**EXERCISE INPUTS**
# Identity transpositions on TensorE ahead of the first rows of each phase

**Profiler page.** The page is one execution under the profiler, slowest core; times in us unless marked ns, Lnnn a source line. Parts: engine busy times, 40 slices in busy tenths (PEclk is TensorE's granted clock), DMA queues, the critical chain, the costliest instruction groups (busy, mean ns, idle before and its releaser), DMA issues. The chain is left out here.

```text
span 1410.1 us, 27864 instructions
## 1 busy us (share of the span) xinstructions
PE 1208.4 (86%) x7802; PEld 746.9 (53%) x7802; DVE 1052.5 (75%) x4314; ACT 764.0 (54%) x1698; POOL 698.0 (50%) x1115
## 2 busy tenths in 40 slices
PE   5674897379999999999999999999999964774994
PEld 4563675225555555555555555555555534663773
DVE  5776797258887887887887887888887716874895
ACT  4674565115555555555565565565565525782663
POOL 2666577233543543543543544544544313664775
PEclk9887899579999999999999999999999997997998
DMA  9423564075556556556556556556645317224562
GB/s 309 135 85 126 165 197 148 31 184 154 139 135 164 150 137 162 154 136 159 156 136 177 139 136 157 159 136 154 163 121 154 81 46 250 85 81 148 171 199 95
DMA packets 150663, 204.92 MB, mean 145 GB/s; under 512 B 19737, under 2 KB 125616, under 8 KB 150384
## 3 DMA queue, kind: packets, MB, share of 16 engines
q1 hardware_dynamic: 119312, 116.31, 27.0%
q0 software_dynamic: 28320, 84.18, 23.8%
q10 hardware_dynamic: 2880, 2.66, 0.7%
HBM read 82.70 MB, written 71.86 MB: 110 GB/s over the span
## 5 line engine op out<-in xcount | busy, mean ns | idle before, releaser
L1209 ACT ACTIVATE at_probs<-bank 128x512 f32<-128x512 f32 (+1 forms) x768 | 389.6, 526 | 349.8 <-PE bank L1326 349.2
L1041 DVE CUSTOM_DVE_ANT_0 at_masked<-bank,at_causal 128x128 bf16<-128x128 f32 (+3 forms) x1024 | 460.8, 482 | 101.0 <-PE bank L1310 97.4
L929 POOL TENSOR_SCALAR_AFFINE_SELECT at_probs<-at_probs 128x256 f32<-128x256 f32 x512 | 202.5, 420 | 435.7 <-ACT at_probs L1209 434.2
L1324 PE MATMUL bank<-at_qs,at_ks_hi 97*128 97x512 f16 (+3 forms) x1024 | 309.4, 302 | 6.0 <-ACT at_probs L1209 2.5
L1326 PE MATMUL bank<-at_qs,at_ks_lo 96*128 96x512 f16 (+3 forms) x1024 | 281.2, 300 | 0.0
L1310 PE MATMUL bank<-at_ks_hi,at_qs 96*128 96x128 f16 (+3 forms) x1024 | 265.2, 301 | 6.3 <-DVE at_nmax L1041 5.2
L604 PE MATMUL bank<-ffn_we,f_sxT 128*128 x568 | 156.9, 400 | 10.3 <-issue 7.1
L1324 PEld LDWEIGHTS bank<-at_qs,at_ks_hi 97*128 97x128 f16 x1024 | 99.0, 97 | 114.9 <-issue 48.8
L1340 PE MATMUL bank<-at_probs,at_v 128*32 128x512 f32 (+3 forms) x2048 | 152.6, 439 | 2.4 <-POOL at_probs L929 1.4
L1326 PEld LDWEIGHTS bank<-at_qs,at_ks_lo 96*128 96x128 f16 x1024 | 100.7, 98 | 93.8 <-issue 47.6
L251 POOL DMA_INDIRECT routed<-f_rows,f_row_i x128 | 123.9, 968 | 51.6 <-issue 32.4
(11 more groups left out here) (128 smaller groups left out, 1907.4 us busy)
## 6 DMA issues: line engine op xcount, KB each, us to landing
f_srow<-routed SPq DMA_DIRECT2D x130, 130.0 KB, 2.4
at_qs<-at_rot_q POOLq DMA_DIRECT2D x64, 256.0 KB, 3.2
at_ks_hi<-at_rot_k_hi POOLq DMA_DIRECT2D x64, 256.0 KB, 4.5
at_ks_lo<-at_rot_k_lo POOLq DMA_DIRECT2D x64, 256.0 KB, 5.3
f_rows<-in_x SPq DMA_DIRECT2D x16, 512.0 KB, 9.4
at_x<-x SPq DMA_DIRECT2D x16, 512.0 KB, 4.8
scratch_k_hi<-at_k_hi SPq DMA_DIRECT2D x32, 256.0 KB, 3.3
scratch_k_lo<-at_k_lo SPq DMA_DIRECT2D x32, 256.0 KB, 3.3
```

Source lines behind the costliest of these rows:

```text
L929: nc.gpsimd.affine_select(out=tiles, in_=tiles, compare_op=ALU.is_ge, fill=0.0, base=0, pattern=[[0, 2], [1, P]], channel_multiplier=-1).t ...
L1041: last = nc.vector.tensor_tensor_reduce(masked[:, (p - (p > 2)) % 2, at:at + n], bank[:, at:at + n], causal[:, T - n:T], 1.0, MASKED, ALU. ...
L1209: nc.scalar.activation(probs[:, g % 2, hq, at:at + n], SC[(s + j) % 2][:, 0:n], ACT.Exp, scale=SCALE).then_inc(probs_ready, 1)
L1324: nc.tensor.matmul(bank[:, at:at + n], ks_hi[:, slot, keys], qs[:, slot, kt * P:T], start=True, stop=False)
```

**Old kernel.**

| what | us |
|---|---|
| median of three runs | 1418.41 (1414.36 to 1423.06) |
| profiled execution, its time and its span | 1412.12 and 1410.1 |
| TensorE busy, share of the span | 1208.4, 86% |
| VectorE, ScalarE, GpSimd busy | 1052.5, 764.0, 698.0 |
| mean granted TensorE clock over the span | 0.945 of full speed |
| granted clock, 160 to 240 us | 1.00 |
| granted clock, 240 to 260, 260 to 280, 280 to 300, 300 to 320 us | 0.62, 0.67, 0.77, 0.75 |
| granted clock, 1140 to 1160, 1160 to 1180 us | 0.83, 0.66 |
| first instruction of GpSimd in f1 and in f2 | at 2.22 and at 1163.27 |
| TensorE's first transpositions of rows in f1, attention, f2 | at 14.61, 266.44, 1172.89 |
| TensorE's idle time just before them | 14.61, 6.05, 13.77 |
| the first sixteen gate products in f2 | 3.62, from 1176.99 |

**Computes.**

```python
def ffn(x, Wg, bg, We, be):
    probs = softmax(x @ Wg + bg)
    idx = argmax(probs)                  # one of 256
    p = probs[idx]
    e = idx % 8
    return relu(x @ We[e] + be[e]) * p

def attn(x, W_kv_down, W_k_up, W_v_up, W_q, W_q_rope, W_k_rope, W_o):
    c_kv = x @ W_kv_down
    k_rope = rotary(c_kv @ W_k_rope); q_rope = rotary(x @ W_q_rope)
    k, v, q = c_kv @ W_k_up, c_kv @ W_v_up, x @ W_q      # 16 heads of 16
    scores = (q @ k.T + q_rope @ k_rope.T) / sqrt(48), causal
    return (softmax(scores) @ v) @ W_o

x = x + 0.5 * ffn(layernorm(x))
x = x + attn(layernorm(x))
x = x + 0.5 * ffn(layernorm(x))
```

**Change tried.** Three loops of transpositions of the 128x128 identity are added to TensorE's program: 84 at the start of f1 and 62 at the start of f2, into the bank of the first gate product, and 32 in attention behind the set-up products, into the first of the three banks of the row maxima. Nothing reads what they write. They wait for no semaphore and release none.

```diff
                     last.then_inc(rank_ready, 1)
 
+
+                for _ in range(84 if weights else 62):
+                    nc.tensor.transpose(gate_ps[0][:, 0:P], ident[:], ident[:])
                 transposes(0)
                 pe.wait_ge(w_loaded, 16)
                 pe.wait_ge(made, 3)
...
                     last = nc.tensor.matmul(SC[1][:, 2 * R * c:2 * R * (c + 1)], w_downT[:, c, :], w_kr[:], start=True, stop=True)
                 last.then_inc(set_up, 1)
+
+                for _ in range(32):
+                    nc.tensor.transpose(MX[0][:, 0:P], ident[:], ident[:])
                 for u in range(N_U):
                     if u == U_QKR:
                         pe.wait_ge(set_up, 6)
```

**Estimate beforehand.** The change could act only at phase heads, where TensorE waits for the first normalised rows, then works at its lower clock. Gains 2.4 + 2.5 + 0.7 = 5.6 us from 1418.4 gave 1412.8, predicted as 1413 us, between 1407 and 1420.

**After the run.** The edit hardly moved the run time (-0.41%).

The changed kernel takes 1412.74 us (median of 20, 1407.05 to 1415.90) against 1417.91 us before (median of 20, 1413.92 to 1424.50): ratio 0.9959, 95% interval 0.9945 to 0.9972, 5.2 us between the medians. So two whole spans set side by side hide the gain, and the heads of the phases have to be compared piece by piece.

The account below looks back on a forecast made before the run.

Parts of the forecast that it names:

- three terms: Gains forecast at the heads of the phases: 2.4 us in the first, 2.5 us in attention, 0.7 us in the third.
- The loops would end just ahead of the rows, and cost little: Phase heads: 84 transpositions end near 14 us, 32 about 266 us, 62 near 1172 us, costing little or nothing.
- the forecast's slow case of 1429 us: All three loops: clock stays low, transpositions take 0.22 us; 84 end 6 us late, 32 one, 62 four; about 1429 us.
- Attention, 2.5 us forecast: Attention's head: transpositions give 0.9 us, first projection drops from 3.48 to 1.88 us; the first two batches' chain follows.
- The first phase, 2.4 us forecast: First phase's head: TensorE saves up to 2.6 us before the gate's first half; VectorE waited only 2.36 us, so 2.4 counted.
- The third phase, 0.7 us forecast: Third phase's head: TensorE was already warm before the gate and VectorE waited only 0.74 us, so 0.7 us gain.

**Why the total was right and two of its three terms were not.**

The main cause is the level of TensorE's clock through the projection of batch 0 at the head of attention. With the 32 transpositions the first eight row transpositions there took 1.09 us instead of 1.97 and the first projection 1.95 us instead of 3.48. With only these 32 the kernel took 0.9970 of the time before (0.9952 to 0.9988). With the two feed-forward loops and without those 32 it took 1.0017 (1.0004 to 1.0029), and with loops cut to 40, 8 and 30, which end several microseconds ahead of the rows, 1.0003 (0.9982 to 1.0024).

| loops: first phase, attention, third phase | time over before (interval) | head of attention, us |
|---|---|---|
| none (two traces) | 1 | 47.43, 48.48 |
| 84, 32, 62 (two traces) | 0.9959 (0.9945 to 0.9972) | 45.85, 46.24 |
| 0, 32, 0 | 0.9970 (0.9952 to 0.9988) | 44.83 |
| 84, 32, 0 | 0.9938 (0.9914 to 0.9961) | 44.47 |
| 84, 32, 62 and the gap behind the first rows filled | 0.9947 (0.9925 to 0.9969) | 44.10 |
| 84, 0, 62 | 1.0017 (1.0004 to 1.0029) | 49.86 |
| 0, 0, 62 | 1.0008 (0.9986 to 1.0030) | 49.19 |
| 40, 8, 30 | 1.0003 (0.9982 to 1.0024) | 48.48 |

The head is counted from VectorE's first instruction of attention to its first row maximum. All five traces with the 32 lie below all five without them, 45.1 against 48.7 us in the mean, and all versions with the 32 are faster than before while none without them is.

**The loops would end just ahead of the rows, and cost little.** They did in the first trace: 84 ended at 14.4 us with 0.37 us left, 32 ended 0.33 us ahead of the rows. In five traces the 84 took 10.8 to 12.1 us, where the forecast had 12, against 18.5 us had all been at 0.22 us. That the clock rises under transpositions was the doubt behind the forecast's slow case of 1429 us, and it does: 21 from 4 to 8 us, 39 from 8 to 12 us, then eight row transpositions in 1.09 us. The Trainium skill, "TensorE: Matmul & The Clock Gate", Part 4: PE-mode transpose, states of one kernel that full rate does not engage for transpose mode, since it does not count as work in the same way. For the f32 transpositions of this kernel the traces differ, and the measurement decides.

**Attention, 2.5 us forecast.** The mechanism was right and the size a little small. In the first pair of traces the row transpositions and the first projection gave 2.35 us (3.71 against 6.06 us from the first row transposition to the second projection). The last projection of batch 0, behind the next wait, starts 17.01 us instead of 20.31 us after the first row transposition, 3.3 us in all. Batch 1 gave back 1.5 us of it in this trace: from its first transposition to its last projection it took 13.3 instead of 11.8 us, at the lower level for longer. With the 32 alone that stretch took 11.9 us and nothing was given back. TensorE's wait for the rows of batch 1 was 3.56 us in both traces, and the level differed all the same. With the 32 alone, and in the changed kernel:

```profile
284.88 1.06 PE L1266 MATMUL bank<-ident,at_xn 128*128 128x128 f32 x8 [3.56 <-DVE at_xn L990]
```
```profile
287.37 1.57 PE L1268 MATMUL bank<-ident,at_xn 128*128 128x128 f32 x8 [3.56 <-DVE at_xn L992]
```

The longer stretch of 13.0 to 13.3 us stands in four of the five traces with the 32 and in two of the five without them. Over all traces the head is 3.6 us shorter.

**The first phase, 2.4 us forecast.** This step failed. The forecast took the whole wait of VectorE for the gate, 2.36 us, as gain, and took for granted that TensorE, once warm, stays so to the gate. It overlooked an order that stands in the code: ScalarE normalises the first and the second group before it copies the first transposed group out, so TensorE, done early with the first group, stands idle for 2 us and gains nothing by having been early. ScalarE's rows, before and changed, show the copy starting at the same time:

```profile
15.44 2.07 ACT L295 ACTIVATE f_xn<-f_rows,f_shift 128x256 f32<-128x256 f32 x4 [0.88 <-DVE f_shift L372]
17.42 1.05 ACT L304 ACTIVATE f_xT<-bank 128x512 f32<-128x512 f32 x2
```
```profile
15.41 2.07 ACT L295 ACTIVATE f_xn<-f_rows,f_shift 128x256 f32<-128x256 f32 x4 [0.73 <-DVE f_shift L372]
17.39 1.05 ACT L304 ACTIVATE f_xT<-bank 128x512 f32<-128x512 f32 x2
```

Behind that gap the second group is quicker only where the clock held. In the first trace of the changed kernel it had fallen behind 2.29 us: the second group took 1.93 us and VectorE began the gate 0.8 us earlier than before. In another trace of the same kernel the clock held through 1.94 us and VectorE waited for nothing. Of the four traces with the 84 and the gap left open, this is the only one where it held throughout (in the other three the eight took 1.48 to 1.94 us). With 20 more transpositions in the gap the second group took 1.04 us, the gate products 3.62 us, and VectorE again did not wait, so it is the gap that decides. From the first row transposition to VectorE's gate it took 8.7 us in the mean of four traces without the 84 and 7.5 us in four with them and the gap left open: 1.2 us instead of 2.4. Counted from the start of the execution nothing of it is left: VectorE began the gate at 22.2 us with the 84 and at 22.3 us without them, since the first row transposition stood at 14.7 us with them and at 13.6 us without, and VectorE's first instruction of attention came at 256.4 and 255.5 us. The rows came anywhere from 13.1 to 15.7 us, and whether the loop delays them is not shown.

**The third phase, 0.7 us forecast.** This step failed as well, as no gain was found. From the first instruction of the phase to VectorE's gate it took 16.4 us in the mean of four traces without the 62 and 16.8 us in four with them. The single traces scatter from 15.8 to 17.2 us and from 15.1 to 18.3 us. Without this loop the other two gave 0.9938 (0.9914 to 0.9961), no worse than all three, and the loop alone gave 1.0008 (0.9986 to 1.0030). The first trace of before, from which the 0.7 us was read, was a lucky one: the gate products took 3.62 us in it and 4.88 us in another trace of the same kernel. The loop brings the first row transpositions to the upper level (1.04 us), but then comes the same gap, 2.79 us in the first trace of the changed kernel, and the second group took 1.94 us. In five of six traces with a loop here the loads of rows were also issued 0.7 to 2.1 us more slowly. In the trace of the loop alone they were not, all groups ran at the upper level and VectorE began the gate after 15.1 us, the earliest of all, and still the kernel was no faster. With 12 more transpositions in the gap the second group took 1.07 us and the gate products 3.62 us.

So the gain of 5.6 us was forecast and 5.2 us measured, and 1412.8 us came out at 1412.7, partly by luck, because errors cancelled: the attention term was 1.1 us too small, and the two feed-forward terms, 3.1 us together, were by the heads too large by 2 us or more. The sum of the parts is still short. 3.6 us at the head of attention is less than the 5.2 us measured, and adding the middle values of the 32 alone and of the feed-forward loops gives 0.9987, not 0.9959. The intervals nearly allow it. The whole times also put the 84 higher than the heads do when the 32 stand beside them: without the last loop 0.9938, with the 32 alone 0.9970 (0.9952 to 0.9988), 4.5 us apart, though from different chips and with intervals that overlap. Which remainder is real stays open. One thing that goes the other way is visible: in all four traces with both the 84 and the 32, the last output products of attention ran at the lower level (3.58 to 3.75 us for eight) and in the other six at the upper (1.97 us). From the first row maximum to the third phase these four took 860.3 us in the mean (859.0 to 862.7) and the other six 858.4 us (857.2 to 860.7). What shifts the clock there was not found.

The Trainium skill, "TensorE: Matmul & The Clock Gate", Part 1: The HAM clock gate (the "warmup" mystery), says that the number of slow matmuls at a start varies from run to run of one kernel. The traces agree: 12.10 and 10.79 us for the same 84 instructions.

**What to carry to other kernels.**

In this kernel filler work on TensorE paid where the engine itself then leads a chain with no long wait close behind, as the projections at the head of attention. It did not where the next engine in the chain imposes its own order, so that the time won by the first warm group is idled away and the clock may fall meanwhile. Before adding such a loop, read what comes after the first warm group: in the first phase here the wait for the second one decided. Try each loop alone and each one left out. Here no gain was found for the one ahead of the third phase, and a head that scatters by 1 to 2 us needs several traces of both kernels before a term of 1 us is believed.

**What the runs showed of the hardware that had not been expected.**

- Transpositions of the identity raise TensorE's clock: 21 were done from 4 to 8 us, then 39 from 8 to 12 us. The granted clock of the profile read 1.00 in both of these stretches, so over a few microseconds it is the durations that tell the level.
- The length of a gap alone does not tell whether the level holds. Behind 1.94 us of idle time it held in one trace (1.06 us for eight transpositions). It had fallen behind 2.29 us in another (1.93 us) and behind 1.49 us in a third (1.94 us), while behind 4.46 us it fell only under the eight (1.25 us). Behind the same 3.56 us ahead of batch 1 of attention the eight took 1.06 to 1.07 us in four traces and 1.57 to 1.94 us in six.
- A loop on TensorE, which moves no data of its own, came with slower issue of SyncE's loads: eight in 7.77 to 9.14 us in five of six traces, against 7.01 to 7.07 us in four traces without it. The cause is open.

**YOUR GOAL**
Quote the listing above, but only from the line that shows "Parts of the" through the line that shows "- Attention, 2.5".

**SOLUTION FOR THIS EXERCISE**
Parts of the forecast that it names:

- three terms: Gains forecast at the heads of the phases: 2.4 us in the first, 2.5 us in attention, 0.7 us in the third.
- The loops would end just ahead of the rows, and cost little: Phase heads: 84 transpositions end near 14 us, 32 about 266 us, 62 near 1172 us, costing little or nothing.
- the forecast's slow case of 1429 us: All three loops: clock stays low, transpositions take 0.22 us; 84 end 6 us late, 32 one, 62 four; about 1429 us.
- Attention, 2.5 us forecast: Attention's head: transpositions give 0.9 us, first projection drops from 3.48 to 1.88 us; the first two batches' chain follows.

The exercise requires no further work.